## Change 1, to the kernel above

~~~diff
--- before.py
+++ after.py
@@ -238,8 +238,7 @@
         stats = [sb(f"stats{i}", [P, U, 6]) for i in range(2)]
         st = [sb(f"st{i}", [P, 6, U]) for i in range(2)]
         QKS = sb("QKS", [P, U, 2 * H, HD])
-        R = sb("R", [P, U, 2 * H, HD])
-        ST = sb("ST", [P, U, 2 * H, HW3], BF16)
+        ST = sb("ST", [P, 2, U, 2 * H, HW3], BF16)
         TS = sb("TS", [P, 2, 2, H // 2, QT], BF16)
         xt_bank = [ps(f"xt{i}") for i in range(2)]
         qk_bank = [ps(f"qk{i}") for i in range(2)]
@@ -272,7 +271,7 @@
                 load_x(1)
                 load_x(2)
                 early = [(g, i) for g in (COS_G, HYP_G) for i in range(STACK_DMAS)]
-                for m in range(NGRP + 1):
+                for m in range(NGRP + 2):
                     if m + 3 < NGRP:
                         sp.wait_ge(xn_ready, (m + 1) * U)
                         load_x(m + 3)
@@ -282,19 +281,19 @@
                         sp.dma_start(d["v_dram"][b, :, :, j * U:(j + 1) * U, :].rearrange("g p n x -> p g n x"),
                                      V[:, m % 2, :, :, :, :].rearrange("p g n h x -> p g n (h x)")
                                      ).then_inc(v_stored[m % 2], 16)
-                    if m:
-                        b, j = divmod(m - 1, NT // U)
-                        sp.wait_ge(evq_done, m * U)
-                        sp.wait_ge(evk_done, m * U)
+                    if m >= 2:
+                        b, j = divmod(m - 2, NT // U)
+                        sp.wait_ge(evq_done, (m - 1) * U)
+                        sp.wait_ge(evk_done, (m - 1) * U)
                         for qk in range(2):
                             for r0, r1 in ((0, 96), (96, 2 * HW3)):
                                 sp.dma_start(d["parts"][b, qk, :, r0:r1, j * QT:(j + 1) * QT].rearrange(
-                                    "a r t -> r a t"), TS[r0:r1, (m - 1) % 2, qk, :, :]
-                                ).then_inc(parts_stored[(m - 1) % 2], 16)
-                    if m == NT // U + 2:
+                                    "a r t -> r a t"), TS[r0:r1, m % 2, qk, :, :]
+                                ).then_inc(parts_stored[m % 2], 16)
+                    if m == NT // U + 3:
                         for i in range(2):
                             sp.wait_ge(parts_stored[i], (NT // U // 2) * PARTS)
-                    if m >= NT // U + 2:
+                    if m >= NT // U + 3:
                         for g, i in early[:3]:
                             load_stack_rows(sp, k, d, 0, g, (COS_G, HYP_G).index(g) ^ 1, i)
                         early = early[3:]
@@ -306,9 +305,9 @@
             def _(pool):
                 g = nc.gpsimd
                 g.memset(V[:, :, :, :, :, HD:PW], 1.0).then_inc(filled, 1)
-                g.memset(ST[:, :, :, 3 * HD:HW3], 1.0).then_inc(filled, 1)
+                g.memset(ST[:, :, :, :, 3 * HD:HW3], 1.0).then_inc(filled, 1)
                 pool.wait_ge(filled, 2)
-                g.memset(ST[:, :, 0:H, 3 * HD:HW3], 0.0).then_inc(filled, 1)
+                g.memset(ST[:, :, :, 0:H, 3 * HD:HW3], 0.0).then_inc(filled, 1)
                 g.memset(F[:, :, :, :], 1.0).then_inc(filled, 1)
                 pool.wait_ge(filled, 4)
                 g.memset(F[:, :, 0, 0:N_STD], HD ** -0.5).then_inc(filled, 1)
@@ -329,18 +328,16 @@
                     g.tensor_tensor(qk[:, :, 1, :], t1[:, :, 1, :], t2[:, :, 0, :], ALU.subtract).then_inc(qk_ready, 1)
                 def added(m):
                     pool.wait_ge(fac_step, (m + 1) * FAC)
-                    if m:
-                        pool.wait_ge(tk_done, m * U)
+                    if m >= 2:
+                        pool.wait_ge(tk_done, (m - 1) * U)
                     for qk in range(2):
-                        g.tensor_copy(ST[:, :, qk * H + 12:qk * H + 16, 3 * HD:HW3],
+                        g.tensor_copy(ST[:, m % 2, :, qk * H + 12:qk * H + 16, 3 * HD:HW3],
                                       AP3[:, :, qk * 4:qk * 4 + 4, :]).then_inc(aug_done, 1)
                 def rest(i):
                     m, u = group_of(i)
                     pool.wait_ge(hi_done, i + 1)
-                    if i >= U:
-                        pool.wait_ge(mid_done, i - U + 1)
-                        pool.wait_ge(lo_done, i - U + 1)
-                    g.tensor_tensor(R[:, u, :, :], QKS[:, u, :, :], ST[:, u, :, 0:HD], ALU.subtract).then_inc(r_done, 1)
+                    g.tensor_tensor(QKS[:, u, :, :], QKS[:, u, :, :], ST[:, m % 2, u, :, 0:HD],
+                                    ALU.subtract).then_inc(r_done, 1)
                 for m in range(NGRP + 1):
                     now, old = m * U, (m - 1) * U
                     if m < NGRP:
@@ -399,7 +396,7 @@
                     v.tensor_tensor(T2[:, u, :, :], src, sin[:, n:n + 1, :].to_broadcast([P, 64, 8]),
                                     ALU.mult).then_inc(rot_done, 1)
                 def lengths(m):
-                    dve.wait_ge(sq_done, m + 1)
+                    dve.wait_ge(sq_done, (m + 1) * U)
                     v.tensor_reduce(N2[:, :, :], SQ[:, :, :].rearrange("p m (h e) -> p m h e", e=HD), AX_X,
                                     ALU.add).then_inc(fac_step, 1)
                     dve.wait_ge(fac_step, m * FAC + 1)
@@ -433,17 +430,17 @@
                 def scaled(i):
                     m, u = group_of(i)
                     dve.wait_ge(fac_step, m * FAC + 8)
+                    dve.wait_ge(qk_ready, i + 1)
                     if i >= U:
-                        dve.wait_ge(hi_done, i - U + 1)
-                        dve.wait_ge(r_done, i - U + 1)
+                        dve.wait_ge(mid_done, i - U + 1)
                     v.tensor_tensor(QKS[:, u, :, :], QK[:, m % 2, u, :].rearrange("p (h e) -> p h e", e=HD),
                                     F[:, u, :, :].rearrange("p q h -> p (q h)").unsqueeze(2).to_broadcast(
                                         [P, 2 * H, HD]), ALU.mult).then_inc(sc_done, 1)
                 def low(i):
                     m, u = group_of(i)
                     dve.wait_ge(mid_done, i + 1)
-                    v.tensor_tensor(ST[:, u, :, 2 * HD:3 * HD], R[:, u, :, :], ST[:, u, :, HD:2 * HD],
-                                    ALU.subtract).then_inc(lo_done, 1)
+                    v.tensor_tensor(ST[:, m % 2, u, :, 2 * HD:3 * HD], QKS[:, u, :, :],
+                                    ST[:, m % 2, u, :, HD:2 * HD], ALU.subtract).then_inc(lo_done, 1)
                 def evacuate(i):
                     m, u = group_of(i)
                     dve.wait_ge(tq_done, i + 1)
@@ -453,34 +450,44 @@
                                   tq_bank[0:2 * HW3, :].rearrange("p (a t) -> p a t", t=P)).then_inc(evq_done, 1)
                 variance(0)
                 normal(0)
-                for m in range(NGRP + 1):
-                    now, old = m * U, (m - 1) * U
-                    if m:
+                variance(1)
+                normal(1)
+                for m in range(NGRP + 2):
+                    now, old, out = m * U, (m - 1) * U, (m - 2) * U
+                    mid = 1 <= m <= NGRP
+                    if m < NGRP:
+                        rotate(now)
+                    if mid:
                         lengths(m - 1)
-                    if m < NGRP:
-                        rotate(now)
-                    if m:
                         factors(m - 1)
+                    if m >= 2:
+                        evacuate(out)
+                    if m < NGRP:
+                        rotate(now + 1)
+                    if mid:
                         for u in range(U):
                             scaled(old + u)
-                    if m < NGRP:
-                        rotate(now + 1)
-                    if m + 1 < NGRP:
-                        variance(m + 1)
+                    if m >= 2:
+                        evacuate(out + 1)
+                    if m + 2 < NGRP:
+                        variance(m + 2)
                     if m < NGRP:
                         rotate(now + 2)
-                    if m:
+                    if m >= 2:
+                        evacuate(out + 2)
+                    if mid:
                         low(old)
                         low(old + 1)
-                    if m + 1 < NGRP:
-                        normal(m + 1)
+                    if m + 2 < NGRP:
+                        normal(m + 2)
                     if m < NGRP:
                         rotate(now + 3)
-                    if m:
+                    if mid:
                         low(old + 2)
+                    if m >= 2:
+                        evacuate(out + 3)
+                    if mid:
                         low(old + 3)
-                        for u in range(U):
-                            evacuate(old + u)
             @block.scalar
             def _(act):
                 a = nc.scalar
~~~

++++++++++

Take the entries above and return only the lines from the one with "dve.wait_ge(fac_step, m * FAC + 8)" to the one with "dve.wait_ge(mid_done, i +", both included, unchanged.

Written solution
                     dve.wait_ge(fac_step, m * FAC + 8)
+                    dve.wait_ge(qk_ready, i + 1)
                     if i >= U:
-                        dve.wait_ge(hi_done, i - U + 1)
-                        dve.wait_ge(r_done, i - U + 1)
+                        dve.wait_ge(mid_done, i - U + 1)
                     v.tensor_tensor(QKS[:, u, :, :], QK[:, m % 2, u, :].rearrange("p (h e) -> p h e", e=HD),
                                     F[:, u, :, :].rearrange("p q h -> p (q h)").unsqueeze(2).to_broadcast(
                                         [P, 2 * H, HD]), ALU.mult).then_inc(sc_done, 1)
                 def low(i):
                     m, u = group_of(i)
                     dve.wait_ge(mid_done, i + 1)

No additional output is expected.